Seventhly, since sound judgment presupposes an accumulation of insights, sound judgment on the validty of new departments of mathematics is to be expected, not at their inception when the [page missing: the next item (A382) probably gives the contents of this missing page, and so is here run into the text of A3381] self-correcting process of learning has hardly begun, but only when the new field has been adequately explored and its full implications have been grasped.
Eighthly, the possibility of applying even abstruse mathematics within empirical theories rests on the reference of even the abstruse to the existential. The fact of such application, however, does not establish the validity of mathematics but only serves to reveal its usefulness.
A few further questions may be considered.
First, is the object of mathematics the possible?
If by the possible is meant what can exist, the answer is negative. For mathematics does not consider the totality of conditions of real possibility. What can really exist, must meet physical or chemical or biological or some similar set of conditions; and the mathematician does not bother about any of them.
If by the possible is meant the mathematically possible, then it remains to be explained what precisely that is.
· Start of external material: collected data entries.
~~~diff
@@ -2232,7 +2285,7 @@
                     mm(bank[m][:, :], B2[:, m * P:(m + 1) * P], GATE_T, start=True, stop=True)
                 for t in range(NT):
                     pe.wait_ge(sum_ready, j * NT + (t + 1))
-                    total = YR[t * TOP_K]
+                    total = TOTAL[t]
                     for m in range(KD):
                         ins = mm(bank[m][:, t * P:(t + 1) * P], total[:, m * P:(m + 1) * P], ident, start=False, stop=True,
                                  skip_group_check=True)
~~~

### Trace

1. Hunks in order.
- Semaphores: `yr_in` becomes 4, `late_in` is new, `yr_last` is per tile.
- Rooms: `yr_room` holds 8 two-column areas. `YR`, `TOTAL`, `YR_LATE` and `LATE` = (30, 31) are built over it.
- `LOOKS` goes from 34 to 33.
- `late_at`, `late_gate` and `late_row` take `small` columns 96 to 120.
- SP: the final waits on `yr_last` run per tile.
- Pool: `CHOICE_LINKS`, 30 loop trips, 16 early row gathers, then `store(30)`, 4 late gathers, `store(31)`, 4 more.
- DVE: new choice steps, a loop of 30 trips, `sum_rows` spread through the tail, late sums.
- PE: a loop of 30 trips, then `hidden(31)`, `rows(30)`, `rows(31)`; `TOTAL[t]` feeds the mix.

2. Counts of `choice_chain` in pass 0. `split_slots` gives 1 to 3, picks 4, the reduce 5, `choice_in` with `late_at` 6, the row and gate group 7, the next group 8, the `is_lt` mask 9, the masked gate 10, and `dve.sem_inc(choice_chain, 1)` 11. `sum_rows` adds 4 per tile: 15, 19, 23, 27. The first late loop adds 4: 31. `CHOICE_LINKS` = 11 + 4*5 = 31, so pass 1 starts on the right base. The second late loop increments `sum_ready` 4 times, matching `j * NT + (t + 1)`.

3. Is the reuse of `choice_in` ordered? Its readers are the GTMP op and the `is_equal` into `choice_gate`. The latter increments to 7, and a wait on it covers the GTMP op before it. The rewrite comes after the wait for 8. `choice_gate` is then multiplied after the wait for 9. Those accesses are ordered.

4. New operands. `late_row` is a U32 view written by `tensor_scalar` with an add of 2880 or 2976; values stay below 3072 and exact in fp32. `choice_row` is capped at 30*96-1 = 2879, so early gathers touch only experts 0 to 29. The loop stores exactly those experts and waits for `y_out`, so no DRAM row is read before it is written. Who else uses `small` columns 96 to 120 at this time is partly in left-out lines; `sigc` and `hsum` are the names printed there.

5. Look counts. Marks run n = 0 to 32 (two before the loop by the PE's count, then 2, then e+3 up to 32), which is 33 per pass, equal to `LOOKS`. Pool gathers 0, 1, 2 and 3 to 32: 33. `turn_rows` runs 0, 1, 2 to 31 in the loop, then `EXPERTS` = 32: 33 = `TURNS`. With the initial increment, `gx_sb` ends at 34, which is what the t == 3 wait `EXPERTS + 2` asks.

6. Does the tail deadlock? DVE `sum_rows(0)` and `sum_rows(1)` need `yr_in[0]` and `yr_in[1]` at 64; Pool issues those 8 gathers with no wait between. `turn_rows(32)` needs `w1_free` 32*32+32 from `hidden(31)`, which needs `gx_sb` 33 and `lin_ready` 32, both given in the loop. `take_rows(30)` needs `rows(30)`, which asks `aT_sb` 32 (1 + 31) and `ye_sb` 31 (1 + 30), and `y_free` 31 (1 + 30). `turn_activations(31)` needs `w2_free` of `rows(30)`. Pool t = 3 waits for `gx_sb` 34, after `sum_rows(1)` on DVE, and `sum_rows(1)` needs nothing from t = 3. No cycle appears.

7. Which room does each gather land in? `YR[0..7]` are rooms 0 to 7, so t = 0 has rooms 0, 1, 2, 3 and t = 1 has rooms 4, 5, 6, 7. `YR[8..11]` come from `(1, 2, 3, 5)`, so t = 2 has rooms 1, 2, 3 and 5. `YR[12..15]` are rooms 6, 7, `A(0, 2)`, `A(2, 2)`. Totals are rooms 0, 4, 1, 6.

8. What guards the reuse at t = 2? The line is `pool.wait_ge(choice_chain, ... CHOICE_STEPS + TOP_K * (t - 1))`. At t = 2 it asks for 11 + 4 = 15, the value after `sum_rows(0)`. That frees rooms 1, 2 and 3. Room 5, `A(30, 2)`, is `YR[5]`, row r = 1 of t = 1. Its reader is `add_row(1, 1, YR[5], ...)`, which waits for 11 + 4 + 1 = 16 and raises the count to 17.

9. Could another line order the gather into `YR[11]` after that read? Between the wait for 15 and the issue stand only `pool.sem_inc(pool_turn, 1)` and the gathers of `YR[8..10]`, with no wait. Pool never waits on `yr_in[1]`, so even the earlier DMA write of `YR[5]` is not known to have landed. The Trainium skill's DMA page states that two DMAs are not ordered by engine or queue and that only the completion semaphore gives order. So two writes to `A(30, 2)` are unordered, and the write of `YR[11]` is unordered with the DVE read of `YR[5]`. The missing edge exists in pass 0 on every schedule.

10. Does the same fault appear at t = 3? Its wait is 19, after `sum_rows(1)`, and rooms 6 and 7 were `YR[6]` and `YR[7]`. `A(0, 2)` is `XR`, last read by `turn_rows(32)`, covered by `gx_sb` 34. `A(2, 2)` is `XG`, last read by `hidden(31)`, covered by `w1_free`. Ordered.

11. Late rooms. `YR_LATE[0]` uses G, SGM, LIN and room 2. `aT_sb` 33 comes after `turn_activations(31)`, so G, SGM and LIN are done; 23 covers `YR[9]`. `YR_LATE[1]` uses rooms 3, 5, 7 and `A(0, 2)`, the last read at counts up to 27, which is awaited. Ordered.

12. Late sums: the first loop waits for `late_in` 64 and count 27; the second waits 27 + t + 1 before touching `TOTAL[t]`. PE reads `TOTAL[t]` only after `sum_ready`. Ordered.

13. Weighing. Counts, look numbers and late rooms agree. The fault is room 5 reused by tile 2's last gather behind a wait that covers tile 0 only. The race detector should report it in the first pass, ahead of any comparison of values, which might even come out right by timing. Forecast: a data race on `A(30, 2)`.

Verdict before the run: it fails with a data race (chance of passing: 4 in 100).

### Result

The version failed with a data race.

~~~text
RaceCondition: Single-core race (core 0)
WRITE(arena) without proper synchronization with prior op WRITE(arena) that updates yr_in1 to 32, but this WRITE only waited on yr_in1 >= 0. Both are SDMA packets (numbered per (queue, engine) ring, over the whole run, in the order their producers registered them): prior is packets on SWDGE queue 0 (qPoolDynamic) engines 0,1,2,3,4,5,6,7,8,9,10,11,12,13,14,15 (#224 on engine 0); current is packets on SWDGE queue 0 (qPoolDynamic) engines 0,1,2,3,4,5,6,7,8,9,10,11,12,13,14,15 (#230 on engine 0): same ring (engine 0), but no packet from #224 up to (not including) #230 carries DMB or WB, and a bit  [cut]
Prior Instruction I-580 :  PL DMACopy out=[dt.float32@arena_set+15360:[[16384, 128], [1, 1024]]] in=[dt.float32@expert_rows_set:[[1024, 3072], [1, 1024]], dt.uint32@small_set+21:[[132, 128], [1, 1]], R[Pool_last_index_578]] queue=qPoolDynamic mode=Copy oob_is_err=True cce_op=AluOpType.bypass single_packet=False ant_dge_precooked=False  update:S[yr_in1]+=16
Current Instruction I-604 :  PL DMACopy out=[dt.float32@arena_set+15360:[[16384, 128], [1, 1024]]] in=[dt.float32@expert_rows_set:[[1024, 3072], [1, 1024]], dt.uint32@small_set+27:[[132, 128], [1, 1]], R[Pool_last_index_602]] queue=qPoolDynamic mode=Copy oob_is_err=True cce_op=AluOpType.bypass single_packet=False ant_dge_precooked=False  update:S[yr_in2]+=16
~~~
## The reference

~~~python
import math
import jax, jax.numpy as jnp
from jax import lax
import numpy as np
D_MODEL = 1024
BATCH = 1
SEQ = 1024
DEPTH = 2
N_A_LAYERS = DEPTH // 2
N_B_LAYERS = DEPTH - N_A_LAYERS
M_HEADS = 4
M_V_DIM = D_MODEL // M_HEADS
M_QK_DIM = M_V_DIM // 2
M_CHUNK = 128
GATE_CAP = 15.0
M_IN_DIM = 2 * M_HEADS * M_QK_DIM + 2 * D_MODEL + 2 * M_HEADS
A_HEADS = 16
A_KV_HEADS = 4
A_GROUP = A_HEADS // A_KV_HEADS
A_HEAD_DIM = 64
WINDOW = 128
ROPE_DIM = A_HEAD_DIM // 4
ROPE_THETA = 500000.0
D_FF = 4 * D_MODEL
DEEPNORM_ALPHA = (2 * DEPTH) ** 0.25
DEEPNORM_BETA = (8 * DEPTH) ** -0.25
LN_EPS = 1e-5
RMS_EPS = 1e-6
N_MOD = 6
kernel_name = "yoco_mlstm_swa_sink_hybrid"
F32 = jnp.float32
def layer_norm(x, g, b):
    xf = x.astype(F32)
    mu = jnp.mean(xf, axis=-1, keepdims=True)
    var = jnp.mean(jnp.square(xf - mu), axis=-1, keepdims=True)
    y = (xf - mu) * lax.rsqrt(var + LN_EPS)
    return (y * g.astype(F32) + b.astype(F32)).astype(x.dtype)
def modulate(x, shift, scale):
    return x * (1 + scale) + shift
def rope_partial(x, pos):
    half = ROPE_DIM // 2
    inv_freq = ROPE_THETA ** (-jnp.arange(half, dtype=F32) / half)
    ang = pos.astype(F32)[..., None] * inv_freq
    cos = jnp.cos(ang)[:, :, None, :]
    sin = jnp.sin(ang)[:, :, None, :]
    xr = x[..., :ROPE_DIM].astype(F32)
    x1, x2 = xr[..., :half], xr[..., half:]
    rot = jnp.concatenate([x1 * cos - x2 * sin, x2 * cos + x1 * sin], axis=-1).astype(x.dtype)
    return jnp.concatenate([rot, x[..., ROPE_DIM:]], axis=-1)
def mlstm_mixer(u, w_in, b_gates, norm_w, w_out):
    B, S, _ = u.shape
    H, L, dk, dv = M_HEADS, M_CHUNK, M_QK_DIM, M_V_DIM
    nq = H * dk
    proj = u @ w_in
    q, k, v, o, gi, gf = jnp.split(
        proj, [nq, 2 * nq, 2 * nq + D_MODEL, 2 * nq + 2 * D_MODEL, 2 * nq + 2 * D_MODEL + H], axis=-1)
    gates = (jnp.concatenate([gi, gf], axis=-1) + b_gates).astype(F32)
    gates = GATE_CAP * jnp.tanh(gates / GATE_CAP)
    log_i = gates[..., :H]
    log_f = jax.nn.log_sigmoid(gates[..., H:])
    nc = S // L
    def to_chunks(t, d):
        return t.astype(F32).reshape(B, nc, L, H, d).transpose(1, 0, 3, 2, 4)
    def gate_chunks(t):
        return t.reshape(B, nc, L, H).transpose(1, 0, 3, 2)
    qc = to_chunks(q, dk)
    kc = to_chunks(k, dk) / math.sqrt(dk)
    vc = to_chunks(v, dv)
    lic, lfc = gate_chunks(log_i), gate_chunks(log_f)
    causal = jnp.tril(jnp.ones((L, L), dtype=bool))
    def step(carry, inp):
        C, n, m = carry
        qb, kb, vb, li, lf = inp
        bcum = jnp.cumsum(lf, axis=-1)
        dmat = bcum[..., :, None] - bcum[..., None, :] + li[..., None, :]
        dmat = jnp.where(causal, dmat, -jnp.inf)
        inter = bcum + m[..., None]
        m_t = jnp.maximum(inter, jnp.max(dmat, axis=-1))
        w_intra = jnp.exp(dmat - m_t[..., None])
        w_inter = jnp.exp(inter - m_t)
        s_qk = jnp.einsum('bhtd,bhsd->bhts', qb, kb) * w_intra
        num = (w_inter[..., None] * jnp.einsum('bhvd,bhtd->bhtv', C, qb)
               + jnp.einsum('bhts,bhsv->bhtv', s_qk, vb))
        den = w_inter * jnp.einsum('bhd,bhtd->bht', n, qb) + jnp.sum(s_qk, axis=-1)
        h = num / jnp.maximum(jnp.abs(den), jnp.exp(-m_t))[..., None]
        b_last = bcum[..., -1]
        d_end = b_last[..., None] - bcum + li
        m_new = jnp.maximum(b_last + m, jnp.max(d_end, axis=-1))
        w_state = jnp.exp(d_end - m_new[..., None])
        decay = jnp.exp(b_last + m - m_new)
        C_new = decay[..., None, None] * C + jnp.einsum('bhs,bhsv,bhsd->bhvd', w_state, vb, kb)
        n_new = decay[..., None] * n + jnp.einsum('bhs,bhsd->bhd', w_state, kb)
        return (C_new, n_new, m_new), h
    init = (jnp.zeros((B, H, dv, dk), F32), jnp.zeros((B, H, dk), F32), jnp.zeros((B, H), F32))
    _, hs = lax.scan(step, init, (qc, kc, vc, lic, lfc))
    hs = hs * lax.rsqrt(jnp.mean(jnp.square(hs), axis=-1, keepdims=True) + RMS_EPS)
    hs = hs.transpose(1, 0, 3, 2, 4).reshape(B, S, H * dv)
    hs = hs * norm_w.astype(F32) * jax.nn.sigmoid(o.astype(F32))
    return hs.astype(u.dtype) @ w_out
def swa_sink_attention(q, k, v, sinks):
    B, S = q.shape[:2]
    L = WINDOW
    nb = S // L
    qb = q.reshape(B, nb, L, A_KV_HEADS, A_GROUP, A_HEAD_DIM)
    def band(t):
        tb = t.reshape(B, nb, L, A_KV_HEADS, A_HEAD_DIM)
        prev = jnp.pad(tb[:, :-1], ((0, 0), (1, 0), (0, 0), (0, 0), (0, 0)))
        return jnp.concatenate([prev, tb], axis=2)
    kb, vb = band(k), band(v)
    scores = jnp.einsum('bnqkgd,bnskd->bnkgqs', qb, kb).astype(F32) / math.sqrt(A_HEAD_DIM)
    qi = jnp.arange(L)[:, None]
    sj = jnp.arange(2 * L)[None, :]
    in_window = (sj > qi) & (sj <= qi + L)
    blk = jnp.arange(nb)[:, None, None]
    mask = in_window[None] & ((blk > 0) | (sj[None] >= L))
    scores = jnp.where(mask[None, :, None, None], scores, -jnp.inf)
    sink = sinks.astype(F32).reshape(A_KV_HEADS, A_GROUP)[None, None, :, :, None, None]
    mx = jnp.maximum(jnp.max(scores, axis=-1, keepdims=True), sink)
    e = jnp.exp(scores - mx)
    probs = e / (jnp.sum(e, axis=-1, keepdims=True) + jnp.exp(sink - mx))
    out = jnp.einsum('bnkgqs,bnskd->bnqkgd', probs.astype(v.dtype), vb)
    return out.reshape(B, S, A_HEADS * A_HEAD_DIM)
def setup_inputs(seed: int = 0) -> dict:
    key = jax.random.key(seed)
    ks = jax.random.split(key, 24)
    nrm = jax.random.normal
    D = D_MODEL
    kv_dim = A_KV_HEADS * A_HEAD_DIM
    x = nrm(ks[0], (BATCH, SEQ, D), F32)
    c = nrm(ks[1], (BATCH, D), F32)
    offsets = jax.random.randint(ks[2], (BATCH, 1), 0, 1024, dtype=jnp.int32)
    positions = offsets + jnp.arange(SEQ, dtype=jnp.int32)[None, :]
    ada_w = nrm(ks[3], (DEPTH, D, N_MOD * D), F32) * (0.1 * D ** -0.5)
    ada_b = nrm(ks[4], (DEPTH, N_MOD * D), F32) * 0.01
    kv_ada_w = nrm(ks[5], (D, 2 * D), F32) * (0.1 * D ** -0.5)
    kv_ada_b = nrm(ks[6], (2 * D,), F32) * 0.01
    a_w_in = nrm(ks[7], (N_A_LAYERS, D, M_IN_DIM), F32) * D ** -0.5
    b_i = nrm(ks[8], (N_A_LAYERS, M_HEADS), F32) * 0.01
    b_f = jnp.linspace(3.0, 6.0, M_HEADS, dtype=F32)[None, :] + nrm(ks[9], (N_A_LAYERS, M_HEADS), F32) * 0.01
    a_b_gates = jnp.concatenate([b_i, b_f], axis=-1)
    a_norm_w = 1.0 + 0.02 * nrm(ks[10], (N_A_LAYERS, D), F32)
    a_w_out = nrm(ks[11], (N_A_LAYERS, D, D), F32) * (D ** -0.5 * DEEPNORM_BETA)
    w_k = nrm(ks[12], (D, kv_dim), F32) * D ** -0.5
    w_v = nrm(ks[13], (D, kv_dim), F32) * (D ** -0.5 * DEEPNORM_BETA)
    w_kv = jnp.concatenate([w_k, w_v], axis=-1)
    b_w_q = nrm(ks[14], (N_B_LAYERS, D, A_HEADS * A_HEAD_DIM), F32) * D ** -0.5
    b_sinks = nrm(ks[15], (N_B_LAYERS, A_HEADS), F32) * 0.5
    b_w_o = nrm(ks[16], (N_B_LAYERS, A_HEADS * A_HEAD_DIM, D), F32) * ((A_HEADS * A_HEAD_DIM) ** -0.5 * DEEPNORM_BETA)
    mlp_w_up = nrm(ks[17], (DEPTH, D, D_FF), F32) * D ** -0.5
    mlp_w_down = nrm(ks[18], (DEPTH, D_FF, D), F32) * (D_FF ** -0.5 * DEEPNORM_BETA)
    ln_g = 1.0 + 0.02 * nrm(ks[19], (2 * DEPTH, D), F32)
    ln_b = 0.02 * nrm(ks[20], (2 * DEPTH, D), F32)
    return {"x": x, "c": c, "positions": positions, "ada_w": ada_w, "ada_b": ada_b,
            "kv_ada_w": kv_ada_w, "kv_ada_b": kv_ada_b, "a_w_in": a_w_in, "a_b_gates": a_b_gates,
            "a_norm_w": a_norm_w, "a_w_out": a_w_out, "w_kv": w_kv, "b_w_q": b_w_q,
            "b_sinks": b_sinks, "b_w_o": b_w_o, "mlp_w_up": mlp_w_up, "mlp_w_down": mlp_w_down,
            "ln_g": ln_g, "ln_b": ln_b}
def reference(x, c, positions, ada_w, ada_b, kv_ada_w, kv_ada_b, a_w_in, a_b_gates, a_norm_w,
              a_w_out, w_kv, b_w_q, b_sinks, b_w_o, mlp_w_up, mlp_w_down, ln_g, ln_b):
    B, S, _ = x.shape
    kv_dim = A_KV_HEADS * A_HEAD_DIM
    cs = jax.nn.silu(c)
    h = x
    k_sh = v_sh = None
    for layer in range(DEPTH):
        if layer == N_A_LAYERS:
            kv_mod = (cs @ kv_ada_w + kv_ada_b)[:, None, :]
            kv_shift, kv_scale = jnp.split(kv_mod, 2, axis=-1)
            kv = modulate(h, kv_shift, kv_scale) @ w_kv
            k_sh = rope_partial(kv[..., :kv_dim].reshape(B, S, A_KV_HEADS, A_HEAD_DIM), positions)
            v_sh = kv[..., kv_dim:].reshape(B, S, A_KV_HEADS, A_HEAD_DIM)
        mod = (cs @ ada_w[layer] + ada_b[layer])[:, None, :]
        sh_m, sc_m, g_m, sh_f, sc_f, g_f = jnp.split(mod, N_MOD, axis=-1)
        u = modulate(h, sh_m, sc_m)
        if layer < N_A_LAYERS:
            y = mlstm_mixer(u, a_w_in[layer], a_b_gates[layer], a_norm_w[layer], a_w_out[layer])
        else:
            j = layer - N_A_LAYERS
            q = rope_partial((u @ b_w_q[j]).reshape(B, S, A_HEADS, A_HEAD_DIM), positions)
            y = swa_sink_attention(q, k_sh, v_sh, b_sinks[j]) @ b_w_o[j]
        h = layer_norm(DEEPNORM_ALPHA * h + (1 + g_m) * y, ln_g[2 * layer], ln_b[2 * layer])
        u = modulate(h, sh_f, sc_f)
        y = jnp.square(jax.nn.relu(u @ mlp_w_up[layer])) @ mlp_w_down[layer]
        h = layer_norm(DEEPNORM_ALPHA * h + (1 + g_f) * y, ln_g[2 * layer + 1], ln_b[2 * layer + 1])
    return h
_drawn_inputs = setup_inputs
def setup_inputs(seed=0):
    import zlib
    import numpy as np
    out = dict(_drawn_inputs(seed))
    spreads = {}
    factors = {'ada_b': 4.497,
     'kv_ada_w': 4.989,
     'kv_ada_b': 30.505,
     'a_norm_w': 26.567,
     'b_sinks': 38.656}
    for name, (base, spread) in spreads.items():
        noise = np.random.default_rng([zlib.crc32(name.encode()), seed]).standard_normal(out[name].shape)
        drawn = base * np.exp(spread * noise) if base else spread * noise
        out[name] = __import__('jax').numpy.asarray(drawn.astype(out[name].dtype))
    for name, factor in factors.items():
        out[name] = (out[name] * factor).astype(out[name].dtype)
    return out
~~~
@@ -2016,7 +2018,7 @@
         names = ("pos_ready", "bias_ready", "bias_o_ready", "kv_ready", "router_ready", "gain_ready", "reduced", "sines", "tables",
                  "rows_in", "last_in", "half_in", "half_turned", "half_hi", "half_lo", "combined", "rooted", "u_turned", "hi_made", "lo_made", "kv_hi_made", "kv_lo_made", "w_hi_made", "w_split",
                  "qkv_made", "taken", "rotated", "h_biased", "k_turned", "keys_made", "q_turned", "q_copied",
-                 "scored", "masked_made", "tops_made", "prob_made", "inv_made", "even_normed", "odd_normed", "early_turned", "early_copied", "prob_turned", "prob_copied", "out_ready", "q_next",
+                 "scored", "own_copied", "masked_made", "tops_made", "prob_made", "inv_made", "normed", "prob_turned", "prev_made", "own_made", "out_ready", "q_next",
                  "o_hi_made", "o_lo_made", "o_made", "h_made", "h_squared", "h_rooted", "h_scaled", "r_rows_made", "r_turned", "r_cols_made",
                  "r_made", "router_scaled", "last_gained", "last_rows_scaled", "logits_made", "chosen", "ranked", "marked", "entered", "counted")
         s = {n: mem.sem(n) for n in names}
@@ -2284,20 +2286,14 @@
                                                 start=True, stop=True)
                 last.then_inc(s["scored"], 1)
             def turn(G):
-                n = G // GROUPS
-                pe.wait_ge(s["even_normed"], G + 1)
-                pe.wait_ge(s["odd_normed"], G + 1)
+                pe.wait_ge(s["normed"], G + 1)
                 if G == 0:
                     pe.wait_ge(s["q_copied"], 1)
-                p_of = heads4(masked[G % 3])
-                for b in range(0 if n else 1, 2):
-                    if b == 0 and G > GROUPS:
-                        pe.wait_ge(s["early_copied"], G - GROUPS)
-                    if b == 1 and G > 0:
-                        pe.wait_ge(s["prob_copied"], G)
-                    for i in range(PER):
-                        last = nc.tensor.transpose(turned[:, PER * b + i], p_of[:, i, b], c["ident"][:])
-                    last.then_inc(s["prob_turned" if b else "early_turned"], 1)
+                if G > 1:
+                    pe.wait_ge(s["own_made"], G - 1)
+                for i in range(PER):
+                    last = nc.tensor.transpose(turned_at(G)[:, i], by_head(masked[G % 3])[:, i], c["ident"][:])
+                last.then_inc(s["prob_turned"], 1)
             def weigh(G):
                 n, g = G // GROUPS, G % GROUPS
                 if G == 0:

Perhaps behind this question lies the desire to give mathematics an objective, ontological foundation, for instance, in the ideas of the divine mind. Such a desire seems out of place. An essential element in mathematics as it happens to exist is ignorance. The mathematical field is worth exploring because the existential, as we have defined it, is not privileged. It is not whatever exists but whatever we know exists, whatever supplies a term in our factual judgments. In so far as the mathematician has an ulterior purpose, he does not aim at knowing how God would conceive possible universes but at determining how men might grasp more [at this point A 381 resumes with the last page] comprehensively the existing universe. Finally, correct mathematics can have their exemplar in the divine mind not only as correct conceptions of possible things but also as correct human operations to envisage with complete generality the series of terms some of which in some fashion present an aspect that is existential.
Second, what about axiomatic coherence?
The real ground of coherence of a set of axioms is the cluster of insights in an intelligence. Inasmuch as a department of mathematics emerges through the development of mathematical understanding, its coherence seems to be guaranteed automatically. On the other hand, a merely formalizing approach to mathematical foundations has the problem of coherence on its hands.
Thirdly, what about the principle of excluded middle?
Our requirement of reference to the existential is opposed in principle to setting up objects that are defined specifically by the mere negation of known mathematical properties. For such negation does not imply that there is some reference, however tortuous, to the existential. However, this opposition in principle does not deny 1) that such objects can be explored logically or 2) that such logical exploration may be a useful complement to mathematical thought. Opposition in principle is limited to the conention that such appendages are mere appendages, that mathematics in the full sense is something distinct.